Alternatively, we can use the `attach()` function in order to tell `R` to make the variables in this data frame available by name.
```{r chunk31}
plot(Auto$cylinders, Auto$mpg)
attach(Auto)
plot(cylinders, mpg)
```
The `cylinders` variable is stored as a numeric vector, so `R` has treated it as quantitative. However, since there are only a small number of possible values for `cylinders`,
one may prefer to treat it as a qualitative variable. The `as.factor()` function converts quantitative variables into qualitative variables.
```{r chunk32}
cylinders <- as.factor(cylinders)
```
If the variable plotted on the $x$-axis is qualitative, then *boxplots* will automatically be produced
by the `plot()` function. As usual, a number of options can be specified in order to customize the plots.
```{r chunk33}
plot(cylinders, mpg)
plot(cylinders, mpg, col = "red")
plot(cylinders, mpg, col = "red", varwidth = T)
plot(cylinders, mpg, col = "red", varwidth = T,
horizontal = T)
plot(cylinders, mpg, col = "red", varwidth = T,
xlab = "cylinders", ylab = "MPG")
```
The `hist()` function can be used to plot a . Note that `col = 2` has the same effect as `col = "red"`.
```{r chunk34}
hist(mpg)
hist(mpg, col = 2)
hist(mpg, col = 2, breaks = 15)
```
The `pairs()` function creates a *scatterplot matrix*, i.e. a scatterplot for every pair of variables.
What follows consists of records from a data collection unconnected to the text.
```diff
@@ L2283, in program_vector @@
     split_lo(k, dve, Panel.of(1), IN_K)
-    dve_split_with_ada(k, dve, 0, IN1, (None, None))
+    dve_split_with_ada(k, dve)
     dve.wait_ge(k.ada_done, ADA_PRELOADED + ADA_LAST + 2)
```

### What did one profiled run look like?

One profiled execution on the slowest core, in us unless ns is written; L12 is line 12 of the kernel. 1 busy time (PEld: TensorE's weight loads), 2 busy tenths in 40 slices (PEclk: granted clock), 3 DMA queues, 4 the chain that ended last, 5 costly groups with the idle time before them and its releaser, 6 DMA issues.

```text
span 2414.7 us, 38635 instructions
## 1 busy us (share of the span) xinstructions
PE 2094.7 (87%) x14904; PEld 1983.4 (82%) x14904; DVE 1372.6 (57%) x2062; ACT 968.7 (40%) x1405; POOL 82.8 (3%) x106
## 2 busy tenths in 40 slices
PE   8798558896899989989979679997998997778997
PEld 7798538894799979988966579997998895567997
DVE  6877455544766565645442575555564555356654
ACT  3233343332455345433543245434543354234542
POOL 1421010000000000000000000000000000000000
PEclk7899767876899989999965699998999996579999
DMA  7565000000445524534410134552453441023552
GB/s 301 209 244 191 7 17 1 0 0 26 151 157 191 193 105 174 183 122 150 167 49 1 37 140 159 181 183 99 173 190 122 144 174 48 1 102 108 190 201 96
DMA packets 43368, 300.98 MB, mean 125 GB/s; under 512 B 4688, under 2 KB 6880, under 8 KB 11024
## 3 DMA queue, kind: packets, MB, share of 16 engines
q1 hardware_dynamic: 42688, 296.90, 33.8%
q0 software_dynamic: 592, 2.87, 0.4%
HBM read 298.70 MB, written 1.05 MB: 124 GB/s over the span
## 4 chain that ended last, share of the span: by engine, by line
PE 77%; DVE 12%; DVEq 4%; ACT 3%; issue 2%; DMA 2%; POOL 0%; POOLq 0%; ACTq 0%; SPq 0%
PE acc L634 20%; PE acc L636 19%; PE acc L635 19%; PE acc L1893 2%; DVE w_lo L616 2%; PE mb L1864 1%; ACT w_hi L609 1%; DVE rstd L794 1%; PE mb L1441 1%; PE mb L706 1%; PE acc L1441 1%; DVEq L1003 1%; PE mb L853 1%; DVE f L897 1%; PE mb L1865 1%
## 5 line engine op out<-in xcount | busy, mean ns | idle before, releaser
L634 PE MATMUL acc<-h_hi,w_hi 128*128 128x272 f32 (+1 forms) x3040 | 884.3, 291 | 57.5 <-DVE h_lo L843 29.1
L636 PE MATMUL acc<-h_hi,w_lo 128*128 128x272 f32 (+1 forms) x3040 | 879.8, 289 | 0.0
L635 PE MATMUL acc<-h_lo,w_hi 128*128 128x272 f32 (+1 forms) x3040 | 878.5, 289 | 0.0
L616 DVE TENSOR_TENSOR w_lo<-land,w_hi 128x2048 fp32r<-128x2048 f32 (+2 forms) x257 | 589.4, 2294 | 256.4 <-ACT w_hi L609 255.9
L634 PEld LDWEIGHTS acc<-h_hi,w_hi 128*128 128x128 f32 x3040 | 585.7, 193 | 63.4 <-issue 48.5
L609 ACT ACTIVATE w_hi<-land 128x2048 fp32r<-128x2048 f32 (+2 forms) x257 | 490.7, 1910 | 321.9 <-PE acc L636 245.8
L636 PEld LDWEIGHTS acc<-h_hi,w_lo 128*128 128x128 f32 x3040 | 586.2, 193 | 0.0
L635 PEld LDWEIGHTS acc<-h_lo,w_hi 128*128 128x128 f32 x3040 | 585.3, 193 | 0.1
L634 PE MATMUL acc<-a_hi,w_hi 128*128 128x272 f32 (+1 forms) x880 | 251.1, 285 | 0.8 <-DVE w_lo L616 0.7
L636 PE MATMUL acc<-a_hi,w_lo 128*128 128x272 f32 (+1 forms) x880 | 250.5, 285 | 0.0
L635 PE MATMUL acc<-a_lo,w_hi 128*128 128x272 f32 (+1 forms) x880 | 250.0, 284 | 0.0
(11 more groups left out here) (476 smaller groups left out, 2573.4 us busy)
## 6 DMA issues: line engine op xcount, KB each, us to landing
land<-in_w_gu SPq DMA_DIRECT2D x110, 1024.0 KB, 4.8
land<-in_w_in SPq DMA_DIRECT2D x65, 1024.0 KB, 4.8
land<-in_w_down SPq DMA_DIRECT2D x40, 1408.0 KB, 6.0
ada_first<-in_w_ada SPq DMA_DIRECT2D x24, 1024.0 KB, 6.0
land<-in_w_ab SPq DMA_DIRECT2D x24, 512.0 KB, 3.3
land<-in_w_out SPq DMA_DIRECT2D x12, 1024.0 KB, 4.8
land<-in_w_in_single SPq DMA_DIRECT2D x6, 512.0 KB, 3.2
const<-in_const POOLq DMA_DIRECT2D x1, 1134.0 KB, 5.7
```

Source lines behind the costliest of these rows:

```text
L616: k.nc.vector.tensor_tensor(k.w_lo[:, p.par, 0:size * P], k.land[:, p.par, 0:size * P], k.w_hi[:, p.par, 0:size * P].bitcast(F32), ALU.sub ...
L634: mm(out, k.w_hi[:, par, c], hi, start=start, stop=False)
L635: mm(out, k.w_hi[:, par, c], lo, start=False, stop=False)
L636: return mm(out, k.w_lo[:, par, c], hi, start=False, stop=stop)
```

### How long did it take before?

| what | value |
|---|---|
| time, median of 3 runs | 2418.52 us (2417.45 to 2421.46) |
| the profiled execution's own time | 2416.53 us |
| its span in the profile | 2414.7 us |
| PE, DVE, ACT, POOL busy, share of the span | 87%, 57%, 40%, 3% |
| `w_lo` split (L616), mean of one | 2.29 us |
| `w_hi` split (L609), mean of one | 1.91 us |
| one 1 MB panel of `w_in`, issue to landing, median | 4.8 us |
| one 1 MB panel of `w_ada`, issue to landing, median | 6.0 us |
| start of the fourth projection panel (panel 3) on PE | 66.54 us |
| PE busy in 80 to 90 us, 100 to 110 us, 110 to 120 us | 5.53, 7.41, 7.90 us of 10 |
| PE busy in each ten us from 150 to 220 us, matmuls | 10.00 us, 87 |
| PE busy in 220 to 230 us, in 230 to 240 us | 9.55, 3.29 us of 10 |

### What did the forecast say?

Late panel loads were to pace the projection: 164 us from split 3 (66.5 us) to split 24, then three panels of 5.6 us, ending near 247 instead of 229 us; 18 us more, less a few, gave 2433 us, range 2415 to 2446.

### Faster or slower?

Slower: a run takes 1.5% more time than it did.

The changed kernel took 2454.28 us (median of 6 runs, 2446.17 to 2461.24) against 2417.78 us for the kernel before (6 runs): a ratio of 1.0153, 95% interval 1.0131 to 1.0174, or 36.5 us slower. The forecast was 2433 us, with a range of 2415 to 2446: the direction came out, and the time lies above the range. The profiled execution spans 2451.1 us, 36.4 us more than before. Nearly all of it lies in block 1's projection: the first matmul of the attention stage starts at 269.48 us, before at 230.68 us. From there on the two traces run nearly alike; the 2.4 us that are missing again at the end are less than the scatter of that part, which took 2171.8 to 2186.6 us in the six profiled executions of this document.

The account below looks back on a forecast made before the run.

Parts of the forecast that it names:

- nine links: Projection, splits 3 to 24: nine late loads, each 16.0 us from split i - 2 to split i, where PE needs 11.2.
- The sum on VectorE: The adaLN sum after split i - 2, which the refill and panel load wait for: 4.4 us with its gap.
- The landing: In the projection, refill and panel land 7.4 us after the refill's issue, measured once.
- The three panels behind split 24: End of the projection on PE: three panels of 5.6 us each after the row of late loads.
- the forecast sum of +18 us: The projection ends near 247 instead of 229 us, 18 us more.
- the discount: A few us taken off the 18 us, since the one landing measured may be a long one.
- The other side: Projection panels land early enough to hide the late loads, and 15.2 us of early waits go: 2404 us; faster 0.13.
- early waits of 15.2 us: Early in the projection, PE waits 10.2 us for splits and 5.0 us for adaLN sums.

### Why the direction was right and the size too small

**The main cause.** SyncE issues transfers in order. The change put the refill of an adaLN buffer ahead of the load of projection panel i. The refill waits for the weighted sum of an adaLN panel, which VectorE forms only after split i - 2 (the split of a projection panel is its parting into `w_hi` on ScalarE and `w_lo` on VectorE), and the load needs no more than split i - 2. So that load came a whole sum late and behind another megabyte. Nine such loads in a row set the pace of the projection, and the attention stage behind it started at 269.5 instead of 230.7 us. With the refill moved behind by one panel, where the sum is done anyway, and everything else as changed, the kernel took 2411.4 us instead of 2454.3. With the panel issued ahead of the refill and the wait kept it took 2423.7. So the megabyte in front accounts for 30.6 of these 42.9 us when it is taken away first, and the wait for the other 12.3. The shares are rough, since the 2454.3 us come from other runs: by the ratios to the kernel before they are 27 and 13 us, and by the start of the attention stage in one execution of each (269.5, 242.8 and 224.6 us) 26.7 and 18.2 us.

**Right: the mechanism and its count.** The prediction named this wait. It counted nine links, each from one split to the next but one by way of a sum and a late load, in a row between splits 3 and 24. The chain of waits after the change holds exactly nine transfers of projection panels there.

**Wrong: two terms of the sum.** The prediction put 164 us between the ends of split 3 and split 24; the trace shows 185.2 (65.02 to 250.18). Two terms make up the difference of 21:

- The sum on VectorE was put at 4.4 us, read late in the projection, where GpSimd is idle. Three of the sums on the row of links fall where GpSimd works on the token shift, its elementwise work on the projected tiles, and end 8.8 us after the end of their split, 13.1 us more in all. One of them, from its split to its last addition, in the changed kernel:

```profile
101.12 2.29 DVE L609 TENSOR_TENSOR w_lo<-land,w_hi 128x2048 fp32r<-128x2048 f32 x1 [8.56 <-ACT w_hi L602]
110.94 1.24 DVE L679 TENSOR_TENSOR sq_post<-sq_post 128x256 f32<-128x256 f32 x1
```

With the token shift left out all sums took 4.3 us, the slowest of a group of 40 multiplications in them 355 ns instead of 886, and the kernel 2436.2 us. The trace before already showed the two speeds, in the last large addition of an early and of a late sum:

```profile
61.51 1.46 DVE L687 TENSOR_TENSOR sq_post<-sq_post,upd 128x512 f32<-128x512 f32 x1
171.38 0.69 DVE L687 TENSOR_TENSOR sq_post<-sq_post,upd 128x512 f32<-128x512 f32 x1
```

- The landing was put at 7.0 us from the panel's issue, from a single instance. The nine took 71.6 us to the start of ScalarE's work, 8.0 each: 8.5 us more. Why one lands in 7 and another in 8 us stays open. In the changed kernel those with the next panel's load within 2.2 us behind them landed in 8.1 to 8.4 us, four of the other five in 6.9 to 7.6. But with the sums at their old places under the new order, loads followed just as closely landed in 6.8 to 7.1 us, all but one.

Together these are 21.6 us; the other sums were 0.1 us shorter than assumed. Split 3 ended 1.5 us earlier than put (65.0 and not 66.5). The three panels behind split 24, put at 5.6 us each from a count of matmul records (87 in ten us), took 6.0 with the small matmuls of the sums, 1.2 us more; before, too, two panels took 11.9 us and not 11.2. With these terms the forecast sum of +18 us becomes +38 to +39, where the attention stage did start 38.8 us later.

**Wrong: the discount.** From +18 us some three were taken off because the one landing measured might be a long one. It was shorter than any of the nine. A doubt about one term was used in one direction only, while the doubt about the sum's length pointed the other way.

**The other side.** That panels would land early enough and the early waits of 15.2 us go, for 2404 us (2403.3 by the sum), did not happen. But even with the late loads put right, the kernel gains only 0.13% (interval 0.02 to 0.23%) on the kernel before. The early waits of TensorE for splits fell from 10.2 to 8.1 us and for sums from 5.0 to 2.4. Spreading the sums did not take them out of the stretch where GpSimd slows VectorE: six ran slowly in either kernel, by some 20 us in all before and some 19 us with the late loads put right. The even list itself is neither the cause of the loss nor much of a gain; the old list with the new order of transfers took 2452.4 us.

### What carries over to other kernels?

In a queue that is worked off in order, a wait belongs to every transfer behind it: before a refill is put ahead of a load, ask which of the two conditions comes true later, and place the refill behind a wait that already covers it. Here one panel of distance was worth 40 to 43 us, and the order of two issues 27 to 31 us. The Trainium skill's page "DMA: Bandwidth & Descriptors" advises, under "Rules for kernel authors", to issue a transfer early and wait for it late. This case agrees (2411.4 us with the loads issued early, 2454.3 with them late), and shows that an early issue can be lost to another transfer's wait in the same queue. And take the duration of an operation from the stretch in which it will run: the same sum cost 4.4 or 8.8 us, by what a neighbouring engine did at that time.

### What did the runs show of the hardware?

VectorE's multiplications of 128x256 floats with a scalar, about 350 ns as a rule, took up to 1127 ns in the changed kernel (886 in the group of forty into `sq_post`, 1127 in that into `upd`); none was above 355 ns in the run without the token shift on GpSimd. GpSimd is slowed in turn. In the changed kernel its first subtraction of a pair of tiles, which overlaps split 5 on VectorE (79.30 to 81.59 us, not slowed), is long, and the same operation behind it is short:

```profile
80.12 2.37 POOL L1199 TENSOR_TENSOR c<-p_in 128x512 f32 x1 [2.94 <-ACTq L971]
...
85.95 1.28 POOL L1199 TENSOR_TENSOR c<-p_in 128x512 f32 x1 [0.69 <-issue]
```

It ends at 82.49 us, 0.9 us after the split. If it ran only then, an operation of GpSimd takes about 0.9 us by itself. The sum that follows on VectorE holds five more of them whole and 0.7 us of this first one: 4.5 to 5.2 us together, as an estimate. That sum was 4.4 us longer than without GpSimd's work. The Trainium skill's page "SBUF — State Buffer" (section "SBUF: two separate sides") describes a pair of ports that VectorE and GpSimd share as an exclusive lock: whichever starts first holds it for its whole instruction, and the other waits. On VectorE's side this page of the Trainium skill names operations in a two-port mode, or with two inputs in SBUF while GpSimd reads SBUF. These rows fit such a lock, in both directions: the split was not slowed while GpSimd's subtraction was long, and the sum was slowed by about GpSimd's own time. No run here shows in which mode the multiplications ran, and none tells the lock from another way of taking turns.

We can also produce scatterplots for just a subset of the variables.
```{r chunk35}
pairs(Auto)
pairs(
~ mpg + displacement + horsepower + weight + acceleration,
data = Auto
)
```
In conjunction with the `plot()` function, `identify()` provides a useful interactive method for identifying the value of a particular variable for points on a plot. We pass in three arguments to `identify()`: the $x$-axis variable, the $y$-axis variable, and the variable whose values we would like to see printed for each point. Then clicking one or more points in the plot and hitting Escape will cause `R` to print the values of the variable of interest. The numbers printed under the `identify()` function correspond to the rows for the selected points.
```{r chunk36}
plot(horsepower, mpg)
identify(horsepower, mpg, name)
```
The `summary()` function produces a numerical summary of each variable in a particular data set.
```{r chunk37}
summary(Auto)
```
For qualitative variables such as `name`, `R` will list the number of observations that fall in each category. We can also produce a summary of just a single variable.
```{r chunk38}
summary(mpg)
```
Once we have finished using `R`, we type `q()` in order to shut it down, or quit.
When exiting `R`, we have the option to save the current so that all
objects (such as data sets)
that we have created in this `R` session will be available next time.
Before exiting `R`, we may want to save a record of all of the commands that we typed in the most recent session; this can be accomplished using the `savehistory()` function. Next time we enter `R`, we can load that history using
the `loadhistory()` function, if we wish.